Ci sono scioperi che alcune testate, le maggiori, non pubblicano. Ci sono scioperi scomodi, al punto da farli passare sotto silenzio. Ieri davanti alla sede Rai di via Teulada a Roma c’era una manifestazione dei dipendenti Rai. Non dei giornalisti, comparto a cui viene data sempre molta attenzione, ma i 13mila dipendenti: dai tecnici, alle segretarie, ai truccatori… L’organico di professionisti non-giornalisti di quella che è ancora la televisione pubblica e che viene pagata con i soldi dei cittadini italiani. C’era la Polizia, c’erano i vigili urbani, c’erano sigle sindacali e persone per strada che manifestavano, con megafoni e autorizzati. Ma praticamente nessuno ne parla.
I perché della loro protesta però non comparivano su nessuna testata a parte Il Fatto Quotidiano che ha dedicato un lungo e dettagliato articolo.
Eppure era uno sciopero che interessava tutti noi, in quanto cittadini e contribuenti di questa tv pubblica. Era uno sciopero che interessava anche l’Italietta dei favoritismi e delle amicizie clientelari, di cui tanto si parla sui giornali che questo sciopero però l’hanno completamente ignorato. Infatti il piano di ridimensionamento proposto, prevede una serie di interventi di contenimento dei costi a causa della crisi, piano che taglia di 170 milioni di euro i costi per il personale, una cifra che comporterà la decurtazione degli stipendi tra il 18 e il 20 per cento o una riduzione della forza lavoro. L’operazione inoltre prevede la cessione di Rai Way, Rai International, Rai Corporation, Rai Med e molti uffici di corrispondenza all’estero.

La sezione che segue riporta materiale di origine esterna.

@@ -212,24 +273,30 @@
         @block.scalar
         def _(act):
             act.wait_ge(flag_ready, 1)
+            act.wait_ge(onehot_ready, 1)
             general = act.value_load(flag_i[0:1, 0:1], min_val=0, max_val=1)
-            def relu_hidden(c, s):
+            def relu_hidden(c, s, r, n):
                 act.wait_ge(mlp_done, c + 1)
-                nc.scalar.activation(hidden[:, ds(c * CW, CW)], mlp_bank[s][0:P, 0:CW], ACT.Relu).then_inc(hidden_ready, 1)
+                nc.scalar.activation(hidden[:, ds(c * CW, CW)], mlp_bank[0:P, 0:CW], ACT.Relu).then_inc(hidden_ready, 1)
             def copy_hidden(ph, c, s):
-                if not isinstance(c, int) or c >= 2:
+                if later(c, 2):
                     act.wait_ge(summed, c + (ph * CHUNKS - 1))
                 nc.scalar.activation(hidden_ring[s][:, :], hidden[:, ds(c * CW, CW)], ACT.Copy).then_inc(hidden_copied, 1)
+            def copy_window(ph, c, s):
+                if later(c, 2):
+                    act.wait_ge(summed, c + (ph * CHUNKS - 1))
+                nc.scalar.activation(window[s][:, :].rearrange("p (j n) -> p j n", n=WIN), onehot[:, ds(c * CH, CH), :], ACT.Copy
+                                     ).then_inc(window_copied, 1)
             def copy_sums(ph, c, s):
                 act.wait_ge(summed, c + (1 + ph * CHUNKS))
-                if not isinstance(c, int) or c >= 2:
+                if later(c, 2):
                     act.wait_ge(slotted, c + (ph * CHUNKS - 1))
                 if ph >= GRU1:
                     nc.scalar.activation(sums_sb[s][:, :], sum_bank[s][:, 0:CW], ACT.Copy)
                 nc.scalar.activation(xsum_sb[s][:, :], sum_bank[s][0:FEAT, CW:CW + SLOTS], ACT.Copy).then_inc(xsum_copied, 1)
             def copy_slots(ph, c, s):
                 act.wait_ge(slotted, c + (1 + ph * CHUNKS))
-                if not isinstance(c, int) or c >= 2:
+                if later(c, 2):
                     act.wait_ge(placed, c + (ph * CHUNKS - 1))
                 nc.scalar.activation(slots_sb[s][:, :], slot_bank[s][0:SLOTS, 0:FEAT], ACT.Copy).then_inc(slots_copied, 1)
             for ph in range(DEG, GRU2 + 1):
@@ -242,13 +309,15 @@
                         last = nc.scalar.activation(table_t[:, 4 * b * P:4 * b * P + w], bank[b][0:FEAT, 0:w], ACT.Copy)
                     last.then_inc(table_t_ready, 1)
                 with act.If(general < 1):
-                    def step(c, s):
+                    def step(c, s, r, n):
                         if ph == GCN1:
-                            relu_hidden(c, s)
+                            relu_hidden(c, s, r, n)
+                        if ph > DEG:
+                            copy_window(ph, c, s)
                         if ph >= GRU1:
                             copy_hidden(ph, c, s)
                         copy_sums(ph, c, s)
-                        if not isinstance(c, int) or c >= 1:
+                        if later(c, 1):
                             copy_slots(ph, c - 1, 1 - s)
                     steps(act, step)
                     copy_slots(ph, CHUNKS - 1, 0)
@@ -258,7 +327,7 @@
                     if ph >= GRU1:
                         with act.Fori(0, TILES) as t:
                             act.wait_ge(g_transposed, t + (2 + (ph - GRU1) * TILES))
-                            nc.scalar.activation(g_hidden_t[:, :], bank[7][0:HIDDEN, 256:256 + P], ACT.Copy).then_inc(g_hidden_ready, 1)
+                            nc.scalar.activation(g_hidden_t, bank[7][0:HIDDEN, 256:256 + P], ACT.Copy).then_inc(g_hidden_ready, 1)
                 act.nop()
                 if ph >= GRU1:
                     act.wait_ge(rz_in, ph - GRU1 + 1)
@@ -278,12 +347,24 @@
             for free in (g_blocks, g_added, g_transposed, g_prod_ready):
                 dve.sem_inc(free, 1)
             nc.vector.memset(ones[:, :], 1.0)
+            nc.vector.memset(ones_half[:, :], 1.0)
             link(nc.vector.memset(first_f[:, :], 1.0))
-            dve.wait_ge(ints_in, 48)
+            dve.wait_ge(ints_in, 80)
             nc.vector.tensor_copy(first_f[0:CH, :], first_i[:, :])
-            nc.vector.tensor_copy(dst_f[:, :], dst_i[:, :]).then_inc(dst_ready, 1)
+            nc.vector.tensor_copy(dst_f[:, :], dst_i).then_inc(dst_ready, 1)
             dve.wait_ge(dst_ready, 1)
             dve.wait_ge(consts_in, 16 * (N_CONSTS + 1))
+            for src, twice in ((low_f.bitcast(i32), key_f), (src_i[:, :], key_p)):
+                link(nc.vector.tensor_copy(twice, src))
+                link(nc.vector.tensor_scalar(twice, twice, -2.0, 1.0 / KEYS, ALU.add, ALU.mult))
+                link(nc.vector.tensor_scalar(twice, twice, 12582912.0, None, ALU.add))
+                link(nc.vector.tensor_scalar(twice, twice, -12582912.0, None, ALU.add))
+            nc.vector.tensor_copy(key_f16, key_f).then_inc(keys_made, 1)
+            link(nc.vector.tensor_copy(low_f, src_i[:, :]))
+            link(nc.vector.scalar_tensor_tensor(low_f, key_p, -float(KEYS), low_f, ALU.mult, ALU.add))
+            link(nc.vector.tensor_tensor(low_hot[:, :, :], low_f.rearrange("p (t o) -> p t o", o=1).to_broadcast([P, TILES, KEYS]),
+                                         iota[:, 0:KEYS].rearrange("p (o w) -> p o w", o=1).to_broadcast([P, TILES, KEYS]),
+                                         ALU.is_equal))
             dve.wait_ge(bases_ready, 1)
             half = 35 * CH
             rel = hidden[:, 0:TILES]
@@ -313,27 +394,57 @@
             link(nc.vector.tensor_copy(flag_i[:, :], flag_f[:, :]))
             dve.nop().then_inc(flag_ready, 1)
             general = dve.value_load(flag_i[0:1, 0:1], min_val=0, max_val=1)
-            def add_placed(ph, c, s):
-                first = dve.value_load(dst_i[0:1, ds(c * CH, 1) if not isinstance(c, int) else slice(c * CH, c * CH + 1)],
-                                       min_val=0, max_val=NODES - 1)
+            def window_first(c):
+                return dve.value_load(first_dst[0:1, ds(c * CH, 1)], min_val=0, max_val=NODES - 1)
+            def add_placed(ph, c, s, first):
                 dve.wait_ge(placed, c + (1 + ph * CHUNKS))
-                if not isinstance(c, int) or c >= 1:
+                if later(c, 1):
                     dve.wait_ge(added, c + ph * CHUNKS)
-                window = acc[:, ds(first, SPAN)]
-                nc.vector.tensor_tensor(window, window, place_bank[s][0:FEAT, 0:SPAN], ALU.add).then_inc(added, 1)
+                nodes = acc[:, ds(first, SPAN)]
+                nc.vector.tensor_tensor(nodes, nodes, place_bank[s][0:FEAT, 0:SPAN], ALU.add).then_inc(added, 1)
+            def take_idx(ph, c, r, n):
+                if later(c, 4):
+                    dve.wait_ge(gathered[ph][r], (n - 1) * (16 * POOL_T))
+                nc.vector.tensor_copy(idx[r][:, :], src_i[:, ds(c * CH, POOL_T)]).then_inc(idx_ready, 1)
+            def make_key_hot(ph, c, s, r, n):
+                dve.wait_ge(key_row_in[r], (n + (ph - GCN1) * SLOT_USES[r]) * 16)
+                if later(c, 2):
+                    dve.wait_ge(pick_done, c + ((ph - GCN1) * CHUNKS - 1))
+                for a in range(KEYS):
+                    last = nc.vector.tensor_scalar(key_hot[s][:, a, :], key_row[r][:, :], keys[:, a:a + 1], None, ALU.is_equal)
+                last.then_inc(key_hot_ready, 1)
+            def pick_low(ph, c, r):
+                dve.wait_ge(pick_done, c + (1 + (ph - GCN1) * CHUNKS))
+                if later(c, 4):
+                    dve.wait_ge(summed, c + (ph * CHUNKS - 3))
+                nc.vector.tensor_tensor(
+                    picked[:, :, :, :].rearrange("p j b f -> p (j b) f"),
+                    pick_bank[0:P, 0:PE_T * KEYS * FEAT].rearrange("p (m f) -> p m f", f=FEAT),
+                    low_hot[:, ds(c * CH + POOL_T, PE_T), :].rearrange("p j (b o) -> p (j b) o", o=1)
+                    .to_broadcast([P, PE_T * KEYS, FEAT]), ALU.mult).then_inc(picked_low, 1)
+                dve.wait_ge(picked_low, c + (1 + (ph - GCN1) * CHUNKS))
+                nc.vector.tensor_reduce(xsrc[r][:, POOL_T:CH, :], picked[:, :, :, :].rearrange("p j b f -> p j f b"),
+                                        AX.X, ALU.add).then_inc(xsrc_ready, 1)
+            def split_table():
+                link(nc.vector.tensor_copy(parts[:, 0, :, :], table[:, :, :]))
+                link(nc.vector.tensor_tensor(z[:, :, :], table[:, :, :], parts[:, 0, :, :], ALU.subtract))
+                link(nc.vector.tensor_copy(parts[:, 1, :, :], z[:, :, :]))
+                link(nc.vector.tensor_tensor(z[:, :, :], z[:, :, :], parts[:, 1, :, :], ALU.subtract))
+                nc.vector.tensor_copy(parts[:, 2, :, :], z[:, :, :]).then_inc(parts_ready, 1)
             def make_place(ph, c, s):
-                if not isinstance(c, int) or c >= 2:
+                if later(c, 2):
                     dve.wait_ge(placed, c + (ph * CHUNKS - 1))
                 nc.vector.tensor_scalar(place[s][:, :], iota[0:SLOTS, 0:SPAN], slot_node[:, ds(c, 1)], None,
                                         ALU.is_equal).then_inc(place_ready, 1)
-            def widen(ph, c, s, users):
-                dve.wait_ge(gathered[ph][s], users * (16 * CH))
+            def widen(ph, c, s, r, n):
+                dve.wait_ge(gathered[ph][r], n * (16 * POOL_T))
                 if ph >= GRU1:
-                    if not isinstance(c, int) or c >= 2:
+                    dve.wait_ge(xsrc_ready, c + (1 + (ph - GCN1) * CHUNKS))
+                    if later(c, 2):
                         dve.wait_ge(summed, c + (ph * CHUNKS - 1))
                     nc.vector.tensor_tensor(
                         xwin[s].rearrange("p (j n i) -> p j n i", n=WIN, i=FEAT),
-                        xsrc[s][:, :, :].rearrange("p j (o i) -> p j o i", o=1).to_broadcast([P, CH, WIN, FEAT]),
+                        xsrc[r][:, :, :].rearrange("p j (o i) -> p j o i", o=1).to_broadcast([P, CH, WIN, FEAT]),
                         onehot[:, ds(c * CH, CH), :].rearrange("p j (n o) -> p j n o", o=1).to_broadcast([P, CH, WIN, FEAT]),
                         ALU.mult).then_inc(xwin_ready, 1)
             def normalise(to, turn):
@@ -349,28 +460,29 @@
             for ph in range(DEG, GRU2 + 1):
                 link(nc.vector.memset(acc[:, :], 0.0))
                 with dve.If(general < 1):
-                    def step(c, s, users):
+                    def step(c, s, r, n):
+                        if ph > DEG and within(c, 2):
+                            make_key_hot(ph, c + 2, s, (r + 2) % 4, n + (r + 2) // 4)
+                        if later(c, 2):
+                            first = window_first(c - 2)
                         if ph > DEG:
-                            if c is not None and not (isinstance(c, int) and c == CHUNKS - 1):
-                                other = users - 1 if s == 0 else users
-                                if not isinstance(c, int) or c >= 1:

Ma, come sottolinea Thomas Mackinson su Il Fatto Quotidiano di ieri, “Il buco dell’azienda non sarebbe dovuto ai costi di personale e strutture, ma alla sistematica emorragia di risorse verso l’esterno, ai compensi stratosferici per le alte sfere e alle commesse girate agli amici dei potenti di turno. ” Le commesse agli amici quindi si salvano, ma si vanno a ridurre personale o stipendi del personale. In una tv di stato quanto è corretto? Per nulla. Da qui la manifestazione dei dipendenti, messa però a tacere dalla stampa.
Come si legge nel comunicato dello Snater del 22 dicembre, in occasione della prima manifestazione con astensione dal lavoro che ha toccato punte del 100% di adesione, la protesta è rivolta contro il progetto di smantellamento deliberato dal Consiglio di Amministrazione su proposta del Direttore Generale, Lorenza Lei. Ieri 11 gennaio hanno indetto un referendum tra i lavoratori per richiedere le dimissioni dei vertici aziendali, Direttore Generale e consiglio di amministrazione, così come hanno fatto i giornalisti nella precedente gestione. Tale documentazione, una volta raccolta, sarà consegnata all’azionista, il Ministero del Tesoro.
Noi di Bloglavoro.com continueremo a parlare degli scioperi che vengono ignorati volutamente, nel tentativo infantile di nascondere le informazioni.